Contrition refers to remorse and sorrow for having done wrong. It stems from the word “crush” and suggests the “breaking of a hard substance”. it suggests a sincere and heartfelt sorrow.
Contrition is related to shame and guilt. In biblical usage contrition is contrasted with shame and guilt by virtue of the distinction that contrition (“Godly sorrow”) is pleasing to God and leads to repentance, while shame and “worldly sorrow” leads to death. Contrition leads to life because it is sorrow mixed with faith.
Contrition is also related to repentance. In fact, sorrow for sin can move a person to change. As the individual turns to God in their hatred of their sin, He helps them to make changes in their lives. God empowers repentance in response to contrition.

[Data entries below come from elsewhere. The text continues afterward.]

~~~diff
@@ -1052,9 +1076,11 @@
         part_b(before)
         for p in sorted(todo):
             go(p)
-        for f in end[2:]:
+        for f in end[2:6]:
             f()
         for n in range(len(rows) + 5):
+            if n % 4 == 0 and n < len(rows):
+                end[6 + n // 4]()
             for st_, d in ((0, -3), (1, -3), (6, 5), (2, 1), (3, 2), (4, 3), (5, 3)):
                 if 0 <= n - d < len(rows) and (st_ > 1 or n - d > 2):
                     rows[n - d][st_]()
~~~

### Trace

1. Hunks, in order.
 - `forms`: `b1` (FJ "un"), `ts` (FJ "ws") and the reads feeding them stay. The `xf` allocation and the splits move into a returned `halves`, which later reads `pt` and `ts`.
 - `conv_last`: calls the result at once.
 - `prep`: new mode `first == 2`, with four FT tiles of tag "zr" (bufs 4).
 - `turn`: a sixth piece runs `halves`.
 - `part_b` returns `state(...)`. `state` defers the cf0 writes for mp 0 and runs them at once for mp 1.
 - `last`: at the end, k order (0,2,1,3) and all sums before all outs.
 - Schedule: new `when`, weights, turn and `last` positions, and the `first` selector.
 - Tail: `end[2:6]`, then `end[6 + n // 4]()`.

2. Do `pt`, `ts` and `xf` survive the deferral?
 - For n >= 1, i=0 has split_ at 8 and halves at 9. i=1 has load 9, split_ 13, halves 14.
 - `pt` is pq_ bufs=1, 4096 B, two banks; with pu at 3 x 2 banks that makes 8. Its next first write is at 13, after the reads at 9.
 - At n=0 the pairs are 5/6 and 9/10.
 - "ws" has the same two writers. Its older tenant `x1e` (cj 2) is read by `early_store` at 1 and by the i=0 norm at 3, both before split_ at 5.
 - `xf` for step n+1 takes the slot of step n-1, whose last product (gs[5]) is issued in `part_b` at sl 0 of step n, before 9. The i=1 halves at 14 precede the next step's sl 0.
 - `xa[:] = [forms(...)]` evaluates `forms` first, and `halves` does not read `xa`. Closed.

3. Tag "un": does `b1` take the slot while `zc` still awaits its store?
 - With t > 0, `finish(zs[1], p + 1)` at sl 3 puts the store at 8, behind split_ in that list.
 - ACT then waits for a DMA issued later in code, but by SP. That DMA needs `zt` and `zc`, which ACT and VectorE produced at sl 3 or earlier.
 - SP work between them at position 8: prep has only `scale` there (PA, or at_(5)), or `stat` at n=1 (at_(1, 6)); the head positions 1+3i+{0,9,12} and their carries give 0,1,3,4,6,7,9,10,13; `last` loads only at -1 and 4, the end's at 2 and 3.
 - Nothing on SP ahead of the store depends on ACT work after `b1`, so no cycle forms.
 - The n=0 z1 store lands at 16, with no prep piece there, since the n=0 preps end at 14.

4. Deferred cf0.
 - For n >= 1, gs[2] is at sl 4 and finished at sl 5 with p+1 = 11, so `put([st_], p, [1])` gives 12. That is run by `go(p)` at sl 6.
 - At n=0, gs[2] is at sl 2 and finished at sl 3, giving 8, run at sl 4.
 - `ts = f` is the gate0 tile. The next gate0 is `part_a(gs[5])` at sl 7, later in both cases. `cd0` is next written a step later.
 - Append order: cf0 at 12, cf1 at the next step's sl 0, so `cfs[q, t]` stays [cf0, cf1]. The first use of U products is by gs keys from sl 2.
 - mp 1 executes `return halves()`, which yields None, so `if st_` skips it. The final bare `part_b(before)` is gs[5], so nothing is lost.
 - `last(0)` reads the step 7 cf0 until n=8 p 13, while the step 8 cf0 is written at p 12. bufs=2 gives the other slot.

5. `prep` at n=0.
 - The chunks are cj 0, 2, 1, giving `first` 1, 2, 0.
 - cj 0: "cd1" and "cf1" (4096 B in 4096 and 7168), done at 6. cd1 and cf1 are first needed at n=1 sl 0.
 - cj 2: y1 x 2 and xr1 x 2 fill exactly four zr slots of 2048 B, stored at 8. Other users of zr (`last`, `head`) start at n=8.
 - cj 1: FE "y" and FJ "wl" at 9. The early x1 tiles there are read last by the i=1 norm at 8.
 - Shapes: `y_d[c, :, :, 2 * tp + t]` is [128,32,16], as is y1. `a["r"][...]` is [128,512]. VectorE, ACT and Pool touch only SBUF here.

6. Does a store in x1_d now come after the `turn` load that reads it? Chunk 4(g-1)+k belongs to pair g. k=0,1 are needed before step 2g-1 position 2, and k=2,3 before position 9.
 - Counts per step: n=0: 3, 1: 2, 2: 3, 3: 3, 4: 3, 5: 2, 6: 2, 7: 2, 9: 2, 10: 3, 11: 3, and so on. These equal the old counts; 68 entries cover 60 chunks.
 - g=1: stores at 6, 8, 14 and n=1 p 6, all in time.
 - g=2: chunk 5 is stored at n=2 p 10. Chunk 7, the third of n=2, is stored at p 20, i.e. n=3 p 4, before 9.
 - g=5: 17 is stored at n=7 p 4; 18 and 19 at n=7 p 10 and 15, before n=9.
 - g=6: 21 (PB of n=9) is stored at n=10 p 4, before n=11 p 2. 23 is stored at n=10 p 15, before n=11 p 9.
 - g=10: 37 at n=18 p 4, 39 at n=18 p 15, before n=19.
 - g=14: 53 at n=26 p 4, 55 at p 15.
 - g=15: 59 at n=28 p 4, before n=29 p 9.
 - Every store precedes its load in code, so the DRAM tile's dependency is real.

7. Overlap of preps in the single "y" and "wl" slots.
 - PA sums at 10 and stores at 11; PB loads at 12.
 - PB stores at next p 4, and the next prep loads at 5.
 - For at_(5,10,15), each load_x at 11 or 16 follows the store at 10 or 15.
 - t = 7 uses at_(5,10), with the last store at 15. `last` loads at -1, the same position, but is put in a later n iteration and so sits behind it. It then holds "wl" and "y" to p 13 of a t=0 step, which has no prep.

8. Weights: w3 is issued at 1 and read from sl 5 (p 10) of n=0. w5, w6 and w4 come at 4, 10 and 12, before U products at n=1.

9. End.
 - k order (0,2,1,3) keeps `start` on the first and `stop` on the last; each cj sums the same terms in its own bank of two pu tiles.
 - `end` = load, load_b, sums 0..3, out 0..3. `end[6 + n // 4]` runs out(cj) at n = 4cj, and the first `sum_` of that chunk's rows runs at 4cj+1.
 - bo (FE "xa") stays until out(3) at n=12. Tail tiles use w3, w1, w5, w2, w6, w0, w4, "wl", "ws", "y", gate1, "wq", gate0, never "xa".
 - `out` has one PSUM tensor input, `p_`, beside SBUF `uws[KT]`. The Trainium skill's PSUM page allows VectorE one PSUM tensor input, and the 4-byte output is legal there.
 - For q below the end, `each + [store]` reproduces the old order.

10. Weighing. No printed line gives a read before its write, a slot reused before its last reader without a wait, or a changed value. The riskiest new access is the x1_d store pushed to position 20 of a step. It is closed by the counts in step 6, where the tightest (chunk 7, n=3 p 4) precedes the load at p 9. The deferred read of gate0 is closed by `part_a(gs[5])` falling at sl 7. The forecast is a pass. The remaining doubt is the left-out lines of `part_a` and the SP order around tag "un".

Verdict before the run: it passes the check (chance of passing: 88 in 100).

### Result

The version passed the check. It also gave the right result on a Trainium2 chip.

Many counterfeits of contrition add to confusion around this concept. For example, penance carries with it the idea that sin requires the person who sinned to suffer for their sins. Thus penance relates to punishment and payment for sin. At its worst penance degenerates into voluntary self punishment. Contrition, by contrast, is enhanced and deepened the more the individual recognizes the price that Jesus played to redeem the guilty. Love for God brings the purest and most powerful experience of true contrition.
Two great errors have plagued the free exercise of contrition. In some catholic traditions the reception of forgiveness has been thought to be dependent on contrition. That is, if there is no deep sorrow for sin then there can be no forgiveness. This leads rapidly to the notion that a person needs to earn God’s forgiveness. Conversely in some protestant traditions the reception of forgiveness by faith and grace alone has led to the notion that contrition plays no role in salvation and is unnecessary. This leads rapidly to a neglect of a serious and whole hearted turning from sin. Without any sorrow for sin and sincere desire to be free from sin the individual then fails to progress to mortification, repentance, sanctification and perfection.